Uranium in Everyday Environments
You do not need to be near a mine to encounter uranium. Granite countertops, garden soil, well water, and commercial fertilizer all contain trace amounts. Typical soil concentrations hover around 3 parts per million. Rocks vary more widely: ordinary sedimentary and igneous rocks might contain 3 to 9 milligrams per kilogram, while granite and certain volcanic rocks can reach the higher end of that range.
Phosphate rock, mined worldwide for fertilizer production, is a particularly notable source. Sedimentary phosphate ore generally contains 80 to 120 milligrams of uranium per kilogram, with some deposits reaching 180. Certain East African phosphate deposits are far higher: rock from Matongo in Burundi measured 632 mg/kg, and Minjingu in Tanzania reached 446 mg/kg. Finished phosphate fertilizers made from these ores retain a portion of that uranium, with measured concentrations ranging from about 108 to 281 mg/kg. This means agricultural soils receiving heavy phosphate fertilization accumulate small but measurable amounts of uranium over decades.
The minerals that carry uranium in these settings go by names like uraninite (also called pitchblende), carnotite, coffinite, and autunite. Uraninite is the most important ore mineral and the one found in high-grade deposits like those in Canada. Carnotite, a bright yellow mineral, is common in the sandstone deposits of the Colorado Plateau.
Uranium Dissolved in Seawater
The world’s oceans contain an estimated 4.5 billion tonnes of dissolved uranium, roughly 1,000 times more than all known land-based reserves. The catch is concentration: seawater holds only about 3.3 parts per billion, so extracting it requires filtering enormous volumes of water.
Researchers have spent decades developing materials that selectively grab uranium ions from seawater. The most promising approach uses adsorbent fibers that attract uranium while ignoring the many other dissolved elements around it. Recent work published in Nature Communications demonstrated a seaweed-like adsorbent material that captured about 14.6 milligrams of uranium per gram of material after 56 days in natural seawater. That is a significant improvement over earlier designs, but practical challenges remain: marine organisms foul the adsorbent surfaces, ocean currents limit contact time, and the cost per kilogram of recovered uranium still far exceeds conventional mining. Seawater extraction is not commercially viable today, but the sheer size of the resource keeps it on the table as a long-term supply option.
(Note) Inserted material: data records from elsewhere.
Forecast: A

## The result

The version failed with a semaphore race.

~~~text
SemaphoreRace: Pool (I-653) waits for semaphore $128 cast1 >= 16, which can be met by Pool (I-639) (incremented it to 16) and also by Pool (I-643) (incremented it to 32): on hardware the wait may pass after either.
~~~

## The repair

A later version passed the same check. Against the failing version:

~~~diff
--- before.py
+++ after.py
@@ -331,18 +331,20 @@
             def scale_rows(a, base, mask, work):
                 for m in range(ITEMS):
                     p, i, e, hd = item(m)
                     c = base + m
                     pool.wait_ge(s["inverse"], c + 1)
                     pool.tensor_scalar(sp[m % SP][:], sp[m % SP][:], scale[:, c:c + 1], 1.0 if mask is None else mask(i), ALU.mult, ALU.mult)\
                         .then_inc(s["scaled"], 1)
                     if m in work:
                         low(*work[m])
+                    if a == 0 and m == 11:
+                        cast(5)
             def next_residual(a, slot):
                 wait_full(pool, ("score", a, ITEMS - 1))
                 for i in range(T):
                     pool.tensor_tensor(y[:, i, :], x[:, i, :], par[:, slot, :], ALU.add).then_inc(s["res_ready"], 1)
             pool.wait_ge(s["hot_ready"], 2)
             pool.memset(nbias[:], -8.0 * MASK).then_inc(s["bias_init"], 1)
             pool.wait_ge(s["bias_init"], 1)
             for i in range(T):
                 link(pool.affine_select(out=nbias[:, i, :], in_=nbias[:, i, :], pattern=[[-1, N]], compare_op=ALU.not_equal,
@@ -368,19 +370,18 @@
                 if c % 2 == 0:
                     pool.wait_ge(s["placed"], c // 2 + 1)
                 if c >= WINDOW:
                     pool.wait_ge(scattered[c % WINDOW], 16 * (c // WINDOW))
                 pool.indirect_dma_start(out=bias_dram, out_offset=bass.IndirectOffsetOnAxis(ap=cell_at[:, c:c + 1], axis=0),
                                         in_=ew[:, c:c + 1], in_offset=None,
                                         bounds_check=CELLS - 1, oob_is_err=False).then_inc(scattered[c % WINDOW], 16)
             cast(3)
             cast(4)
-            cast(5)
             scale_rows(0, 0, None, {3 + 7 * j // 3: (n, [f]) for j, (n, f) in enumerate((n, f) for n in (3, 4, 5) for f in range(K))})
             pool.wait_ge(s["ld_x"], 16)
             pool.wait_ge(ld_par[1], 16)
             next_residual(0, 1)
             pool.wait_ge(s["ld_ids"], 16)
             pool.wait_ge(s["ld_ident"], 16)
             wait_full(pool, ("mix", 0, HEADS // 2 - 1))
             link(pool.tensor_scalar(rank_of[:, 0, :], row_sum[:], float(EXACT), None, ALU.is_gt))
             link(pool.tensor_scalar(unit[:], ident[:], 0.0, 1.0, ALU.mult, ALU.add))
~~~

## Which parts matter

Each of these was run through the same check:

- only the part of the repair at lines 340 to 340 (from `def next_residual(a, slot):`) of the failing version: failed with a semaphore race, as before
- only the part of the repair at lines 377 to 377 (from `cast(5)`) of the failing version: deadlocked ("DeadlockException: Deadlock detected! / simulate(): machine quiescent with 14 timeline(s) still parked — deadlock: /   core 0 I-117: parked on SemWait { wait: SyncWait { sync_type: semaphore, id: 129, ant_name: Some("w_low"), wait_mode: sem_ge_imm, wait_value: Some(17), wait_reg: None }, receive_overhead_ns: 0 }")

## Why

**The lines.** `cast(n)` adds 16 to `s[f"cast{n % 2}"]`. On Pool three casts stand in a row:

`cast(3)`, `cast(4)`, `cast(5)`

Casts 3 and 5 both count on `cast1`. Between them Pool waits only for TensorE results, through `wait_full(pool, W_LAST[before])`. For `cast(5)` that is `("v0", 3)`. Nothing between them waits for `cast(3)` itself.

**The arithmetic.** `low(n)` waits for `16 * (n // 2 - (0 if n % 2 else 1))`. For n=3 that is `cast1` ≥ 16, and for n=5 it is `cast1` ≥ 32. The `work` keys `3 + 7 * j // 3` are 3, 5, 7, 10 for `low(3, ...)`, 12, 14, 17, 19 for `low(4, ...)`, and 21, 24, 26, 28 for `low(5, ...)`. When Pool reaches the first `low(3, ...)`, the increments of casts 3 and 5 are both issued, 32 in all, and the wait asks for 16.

How Global Reserves Stack Up
The most recent international assessment, published in 2024 by the Nuclear Energy Agency and the International Atomic Energy Agency, estimated total reasonably assured resources at about 4.78 million tonnes of uranium when including all cost categories up to $260 per kilogram. At the cheapest extraction costs (under $40/kg), only about 365,000 tonnes qualify, and just four countries report reserves in that bracket, with Kazakhstan holding three-quarters of the total. Stepping up to the under-$130/kg category, which covers most currently operating mines, the figure rises to about 3.87 million tonnes spread across dozens of countries.
Low-cost reserves have been declining. The latest data showed a 20% drop (about 92,000 tonnes) in reserves recoverable below $80/kg compared to previous estimates, largely because existing mines are drawing down their richest ore. Higher-cost categories held steadier, suggesting that plenty of uranium remains in the ground but will cost more to get out. At current consumption rates, identified resources at the $130/kg level represent roughly 70 years of supply for the world’s reactor fleet, though that number shifts with demand, new discoveries, and extraction technology improvements.